Nichts ahnend sitzt dieser am Frühstückstisch, nein, beim Morgenessen. Diese Begrifflichkeit ist Romulus dem Großen ganz wichtig, um zu bezeichnen, wie er von seinen Dienern ein Frühstücksei serviert bekommt. Benannt sind seine Hennen nach großen Persönlichkeiten, manche bereits verstorben. Der Namensgeber des Eis, das er an diesem Morgen verspeist, Odoaka, hat es jedoch mit seiner germanischen Streitmacht auf Rom abgesehen. Der Kaiser wirkt ziemlich uninteressiert, widmet er sich doch lieber dem Verkauf einiger seiner Kunstwerke. Später stößt der Hosenfabrikant Cäsar Rupf hinzu und macht dem Kaiser ein rettendes Angebot: die Germanen, mitunter seinen größten Abnehmern, sind bereit, Rom für eine hohe Geldsumme zu verschonen. Ungeschickt nur, dass der Finanzminister mit der (leeren) Staatskasse abgehauen ist. Cäsar Rupf ist bereit, diese Kosten zu übernehmen und Rom finanziell zu unterstützen, unter einer Bedingung: Er will die Tochter des Kaisers zur Frau haben. Romulus ist auch davon ungerührt, was zu großem Streit unter seiner Belegschaft führt. Fraglich, ob der Kaiser noch so gut für Rom ist.  Aus Furcht vor einem Putsch läuft er fortan auf Eierschalen.

Alles dreht sich um das EIne. Bild: Tonne / Armbruster

Sunny Side Up

Für die Rolle des Romulus fand die Tonne mit Rupert Hausner eine ausgezeichnete Besetzung. Er war lange Zeit eine Institution als Ensemble-Mitglied des Jungen LTT am Landestheater und ist nun im Ruhestand. Das heißt, selbst wieder mehr auf der Bühne stehen. Unterstützung findet er hier vom inklusiven Ensemble der Tonne. Kaiser Zeno, gespielt von Seyyah Inal, rollt lässig über eine integrierte Rampe auf die Bühne. Ebenso elegant kann dieser sich dann auch aus dem Staub machen, als ihm die Lage zu gefährlich wird. Die Kammerdiener des Romulus, Achilles und Pyramus, werden jeweils von einem Chor gespielt, dessen Mitglieder bei Bedarf in eigenständige Rollen schlüpfen. Ein schlichtes, flexibles Bühnenbild, bestehend aus einer Hausfassade, mit vielen Fenstern und Türen, und multifunktionalen Holzquadern, wirkt unterstützend für die Absurdität und Komik der Situation, allem voran die Hühnerfedern, die aus jedem Winkel und Hut herausfallen.

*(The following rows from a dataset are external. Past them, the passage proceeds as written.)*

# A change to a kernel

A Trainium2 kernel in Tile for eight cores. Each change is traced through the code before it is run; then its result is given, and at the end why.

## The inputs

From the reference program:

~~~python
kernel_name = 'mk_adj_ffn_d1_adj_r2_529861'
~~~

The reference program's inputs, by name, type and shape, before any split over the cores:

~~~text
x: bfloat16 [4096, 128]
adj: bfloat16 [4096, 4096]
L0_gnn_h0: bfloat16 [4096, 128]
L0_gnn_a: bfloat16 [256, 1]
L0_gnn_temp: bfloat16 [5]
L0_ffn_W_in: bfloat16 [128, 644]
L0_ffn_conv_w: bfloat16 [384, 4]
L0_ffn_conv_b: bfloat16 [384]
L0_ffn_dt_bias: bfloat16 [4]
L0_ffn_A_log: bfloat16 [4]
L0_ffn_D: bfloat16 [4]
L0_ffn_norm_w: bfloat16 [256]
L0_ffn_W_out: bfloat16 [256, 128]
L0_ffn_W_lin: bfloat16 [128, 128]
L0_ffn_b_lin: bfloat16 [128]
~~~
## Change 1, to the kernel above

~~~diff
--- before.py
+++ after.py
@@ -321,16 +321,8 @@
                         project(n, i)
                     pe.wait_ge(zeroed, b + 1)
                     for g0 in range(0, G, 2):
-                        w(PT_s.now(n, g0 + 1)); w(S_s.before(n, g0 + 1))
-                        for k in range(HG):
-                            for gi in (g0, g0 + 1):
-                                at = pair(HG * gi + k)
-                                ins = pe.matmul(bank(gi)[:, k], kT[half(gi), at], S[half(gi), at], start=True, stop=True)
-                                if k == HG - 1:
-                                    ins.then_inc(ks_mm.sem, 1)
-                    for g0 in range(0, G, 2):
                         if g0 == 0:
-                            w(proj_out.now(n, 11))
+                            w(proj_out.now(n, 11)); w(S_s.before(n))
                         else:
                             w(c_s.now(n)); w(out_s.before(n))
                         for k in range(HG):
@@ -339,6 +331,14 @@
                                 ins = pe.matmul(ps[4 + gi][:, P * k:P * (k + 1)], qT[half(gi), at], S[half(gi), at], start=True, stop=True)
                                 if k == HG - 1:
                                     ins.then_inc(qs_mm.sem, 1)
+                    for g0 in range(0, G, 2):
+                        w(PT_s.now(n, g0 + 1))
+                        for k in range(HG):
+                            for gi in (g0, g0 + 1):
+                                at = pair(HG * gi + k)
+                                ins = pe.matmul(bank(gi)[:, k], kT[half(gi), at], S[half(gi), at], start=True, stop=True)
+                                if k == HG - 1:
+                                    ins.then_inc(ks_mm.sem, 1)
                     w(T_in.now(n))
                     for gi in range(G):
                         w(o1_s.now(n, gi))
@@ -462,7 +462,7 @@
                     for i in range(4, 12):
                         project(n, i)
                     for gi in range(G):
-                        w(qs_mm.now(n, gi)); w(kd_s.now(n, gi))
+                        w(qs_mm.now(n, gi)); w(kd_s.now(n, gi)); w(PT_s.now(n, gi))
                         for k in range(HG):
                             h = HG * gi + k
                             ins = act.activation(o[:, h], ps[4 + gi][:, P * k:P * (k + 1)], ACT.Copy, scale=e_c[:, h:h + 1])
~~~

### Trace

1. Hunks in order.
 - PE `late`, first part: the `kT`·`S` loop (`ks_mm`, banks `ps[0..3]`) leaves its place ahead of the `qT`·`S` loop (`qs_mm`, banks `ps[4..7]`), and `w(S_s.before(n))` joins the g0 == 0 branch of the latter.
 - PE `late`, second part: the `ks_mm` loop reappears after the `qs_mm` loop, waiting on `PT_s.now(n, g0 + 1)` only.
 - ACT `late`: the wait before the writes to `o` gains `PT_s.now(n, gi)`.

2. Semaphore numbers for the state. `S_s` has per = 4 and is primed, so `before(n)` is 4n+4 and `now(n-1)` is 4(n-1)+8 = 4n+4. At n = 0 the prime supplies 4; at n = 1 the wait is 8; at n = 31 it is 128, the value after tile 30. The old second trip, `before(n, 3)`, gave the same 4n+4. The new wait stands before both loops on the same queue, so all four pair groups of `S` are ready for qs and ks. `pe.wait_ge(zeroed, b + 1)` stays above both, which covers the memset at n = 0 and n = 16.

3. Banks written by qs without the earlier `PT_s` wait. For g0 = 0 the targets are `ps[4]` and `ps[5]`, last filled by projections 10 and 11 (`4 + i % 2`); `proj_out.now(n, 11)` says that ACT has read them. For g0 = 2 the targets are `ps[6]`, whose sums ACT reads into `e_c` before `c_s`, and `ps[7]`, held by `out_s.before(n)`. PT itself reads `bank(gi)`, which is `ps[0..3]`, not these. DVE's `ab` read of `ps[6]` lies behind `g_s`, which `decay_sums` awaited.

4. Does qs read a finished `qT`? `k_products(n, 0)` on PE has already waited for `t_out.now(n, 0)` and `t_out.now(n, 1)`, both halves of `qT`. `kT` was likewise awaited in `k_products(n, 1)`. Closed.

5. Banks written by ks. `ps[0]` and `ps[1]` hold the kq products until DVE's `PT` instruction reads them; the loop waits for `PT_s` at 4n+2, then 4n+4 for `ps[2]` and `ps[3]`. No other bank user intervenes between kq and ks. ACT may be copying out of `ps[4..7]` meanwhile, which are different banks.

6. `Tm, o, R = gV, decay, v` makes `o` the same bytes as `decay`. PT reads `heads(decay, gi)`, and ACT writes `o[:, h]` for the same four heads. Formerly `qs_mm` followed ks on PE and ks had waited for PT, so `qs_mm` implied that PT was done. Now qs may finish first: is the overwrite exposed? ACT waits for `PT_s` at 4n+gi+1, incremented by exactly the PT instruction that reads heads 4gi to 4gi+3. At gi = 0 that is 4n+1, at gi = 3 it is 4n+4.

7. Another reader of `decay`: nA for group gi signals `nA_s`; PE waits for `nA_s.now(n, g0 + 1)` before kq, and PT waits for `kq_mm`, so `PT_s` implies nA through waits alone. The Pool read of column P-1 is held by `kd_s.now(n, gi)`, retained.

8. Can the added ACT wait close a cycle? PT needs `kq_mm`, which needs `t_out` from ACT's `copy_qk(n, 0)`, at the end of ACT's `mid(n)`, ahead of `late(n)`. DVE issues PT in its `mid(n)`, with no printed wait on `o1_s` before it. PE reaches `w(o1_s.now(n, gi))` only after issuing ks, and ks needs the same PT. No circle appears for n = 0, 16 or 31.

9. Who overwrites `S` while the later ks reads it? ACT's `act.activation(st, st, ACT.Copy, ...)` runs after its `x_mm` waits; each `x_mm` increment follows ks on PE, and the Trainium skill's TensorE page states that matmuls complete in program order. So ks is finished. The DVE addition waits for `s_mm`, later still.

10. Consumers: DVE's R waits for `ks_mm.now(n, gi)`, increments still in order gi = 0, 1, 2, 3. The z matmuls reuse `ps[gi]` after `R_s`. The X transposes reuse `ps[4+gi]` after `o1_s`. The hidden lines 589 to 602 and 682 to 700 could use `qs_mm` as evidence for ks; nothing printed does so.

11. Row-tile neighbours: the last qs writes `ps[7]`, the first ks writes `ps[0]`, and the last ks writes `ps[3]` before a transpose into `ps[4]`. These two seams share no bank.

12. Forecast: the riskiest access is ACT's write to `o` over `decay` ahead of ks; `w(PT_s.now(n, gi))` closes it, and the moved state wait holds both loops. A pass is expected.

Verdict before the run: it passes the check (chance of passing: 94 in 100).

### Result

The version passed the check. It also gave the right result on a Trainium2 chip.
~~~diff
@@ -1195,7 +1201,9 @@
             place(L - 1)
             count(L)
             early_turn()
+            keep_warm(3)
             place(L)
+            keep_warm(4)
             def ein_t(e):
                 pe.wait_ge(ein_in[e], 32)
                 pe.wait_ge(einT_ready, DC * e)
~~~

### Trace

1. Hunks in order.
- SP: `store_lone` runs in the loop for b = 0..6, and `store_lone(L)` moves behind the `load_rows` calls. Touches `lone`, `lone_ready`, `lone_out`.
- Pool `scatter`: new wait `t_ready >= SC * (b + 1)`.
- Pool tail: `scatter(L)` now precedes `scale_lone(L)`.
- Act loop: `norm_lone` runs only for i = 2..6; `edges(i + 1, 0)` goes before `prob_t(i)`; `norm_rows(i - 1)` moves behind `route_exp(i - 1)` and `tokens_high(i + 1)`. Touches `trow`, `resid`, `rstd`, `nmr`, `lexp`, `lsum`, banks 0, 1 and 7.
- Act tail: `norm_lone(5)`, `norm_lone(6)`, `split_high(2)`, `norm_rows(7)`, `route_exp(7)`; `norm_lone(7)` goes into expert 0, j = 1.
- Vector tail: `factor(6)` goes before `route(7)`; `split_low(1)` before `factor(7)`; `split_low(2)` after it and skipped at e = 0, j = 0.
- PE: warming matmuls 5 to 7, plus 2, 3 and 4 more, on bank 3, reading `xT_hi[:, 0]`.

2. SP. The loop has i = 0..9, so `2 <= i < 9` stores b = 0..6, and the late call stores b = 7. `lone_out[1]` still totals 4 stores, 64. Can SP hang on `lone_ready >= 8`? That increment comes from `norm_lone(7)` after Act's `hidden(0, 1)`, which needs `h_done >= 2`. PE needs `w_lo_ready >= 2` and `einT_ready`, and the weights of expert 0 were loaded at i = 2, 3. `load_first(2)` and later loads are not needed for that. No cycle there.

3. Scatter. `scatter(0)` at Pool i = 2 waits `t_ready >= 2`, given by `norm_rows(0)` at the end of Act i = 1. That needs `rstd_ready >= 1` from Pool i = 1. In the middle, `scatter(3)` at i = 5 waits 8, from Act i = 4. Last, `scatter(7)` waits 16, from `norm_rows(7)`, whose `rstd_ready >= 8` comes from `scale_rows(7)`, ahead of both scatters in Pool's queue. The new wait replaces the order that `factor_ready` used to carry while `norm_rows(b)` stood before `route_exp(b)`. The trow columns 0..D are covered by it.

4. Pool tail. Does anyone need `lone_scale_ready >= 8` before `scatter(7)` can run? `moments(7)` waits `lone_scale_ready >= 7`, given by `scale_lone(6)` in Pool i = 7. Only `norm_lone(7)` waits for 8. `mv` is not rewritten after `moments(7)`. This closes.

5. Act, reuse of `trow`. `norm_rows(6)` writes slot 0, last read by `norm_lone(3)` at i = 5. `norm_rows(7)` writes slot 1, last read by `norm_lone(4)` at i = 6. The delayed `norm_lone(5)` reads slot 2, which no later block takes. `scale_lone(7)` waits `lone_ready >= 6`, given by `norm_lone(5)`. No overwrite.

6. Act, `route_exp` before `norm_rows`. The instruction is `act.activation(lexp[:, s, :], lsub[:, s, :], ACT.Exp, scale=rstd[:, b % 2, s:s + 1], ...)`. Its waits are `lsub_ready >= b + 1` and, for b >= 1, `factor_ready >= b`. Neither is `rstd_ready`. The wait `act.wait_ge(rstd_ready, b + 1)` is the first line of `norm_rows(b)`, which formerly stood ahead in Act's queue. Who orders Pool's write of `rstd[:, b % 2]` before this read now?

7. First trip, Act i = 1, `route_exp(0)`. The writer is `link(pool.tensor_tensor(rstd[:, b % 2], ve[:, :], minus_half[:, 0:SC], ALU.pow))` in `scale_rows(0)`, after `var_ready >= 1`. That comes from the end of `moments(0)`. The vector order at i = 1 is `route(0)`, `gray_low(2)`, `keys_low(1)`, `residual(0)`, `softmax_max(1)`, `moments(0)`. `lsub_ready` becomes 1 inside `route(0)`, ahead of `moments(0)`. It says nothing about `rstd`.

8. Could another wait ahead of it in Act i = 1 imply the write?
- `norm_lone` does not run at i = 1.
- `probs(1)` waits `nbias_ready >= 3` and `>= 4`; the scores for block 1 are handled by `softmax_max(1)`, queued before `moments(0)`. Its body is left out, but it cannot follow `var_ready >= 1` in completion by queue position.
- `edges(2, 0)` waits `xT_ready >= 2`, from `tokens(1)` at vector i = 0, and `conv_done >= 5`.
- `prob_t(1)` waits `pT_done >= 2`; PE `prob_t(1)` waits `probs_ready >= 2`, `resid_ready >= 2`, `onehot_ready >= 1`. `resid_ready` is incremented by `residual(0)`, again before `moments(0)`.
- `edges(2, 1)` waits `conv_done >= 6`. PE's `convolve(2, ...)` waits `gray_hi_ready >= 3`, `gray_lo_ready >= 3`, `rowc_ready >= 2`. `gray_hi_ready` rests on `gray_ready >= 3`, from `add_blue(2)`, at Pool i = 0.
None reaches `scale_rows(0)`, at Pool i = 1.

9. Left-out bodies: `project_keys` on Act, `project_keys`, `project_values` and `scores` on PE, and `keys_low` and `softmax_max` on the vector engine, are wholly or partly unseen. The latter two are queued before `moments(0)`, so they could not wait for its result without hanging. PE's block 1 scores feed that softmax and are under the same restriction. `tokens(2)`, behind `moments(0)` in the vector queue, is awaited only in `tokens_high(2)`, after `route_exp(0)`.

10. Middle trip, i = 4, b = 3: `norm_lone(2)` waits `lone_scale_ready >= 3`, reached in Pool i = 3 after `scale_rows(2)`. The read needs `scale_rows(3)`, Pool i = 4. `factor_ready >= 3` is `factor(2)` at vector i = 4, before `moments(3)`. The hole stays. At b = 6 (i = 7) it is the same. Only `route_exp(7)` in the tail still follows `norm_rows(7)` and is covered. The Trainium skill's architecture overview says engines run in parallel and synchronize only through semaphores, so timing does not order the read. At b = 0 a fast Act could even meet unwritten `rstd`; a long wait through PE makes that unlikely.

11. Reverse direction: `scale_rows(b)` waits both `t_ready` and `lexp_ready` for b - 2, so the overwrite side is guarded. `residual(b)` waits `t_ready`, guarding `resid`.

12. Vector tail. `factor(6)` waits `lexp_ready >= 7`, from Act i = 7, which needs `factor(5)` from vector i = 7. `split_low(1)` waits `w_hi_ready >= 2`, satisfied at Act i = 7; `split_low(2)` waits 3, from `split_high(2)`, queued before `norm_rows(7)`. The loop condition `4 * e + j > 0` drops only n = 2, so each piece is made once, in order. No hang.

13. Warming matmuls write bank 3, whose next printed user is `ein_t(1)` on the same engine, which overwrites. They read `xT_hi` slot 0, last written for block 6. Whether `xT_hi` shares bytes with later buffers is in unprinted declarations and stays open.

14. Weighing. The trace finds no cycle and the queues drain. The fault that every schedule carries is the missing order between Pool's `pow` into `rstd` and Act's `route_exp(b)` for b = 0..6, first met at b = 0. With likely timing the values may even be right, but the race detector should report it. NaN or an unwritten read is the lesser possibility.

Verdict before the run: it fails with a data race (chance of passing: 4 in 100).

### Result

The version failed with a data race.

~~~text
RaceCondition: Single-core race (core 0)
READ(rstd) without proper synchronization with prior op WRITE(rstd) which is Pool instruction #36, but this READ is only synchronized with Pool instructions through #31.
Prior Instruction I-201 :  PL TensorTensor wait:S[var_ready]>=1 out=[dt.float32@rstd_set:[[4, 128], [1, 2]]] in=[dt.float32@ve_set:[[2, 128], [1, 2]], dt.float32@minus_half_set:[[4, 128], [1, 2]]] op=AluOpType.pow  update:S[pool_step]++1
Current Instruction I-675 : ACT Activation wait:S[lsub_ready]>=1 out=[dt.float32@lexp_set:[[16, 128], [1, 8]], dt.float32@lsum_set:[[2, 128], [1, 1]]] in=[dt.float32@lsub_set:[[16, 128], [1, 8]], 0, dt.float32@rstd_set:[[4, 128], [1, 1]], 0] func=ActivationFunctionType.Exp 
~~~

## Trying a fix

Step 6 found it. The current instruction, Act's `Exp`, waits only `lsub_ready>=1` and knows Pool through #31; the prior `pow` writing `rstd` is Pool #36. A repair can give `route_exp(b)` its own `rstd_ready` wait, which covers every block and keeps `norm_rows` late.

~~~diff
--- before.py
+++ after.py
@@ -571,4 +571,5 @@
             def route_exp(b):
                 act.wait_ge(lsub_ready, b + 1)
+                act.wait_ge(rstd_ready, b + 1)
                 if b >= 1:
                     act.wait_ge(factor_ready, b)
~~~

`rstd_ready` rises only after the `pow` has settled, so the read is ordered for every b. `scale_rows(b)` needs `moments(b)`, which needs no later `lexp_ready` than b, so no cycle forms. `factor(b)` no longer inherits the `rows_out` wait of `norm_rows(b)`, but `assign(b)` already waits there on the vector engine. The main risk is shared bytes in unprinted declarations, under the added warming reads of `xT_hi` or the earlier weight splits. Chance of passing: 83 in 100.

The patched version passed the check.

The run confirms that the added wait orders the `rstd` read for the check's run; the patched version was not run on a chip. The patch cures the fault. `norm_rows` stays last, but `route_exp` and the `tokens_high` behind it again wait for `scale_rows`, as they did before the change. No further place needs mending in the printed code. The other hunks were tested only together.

Des Kaisers Hauptbeschäftigung Bild: Tonne / Armbruster

Romulus der Große wird im Sommertheater der Tonne noch ein wenig lustiger dargestellt als im Original. So bleiben manche ernsteren Passagen aus, was der Qualität des Stücks keineswegs schadet. Die neu gewonnene Leichtigkeit, kombiniert mit Dürrenmatts großer Portion Ironie, macht daraus ein Stück für einen schönen Sommerabend.  Für alle Theaterfreunde lohnt sich also ein Ausflug in die Innenstadt Reutlingens. Bis zum 30.07. gibt es das Stück noch zu sehen, Karten finden sich hier. Auch wenn Reutlingen sonst nicht viel zu bieten hat, so ist das Sommertheater der Tonne dieses Jahr vielleicht für viele das Gelbe vom Ei.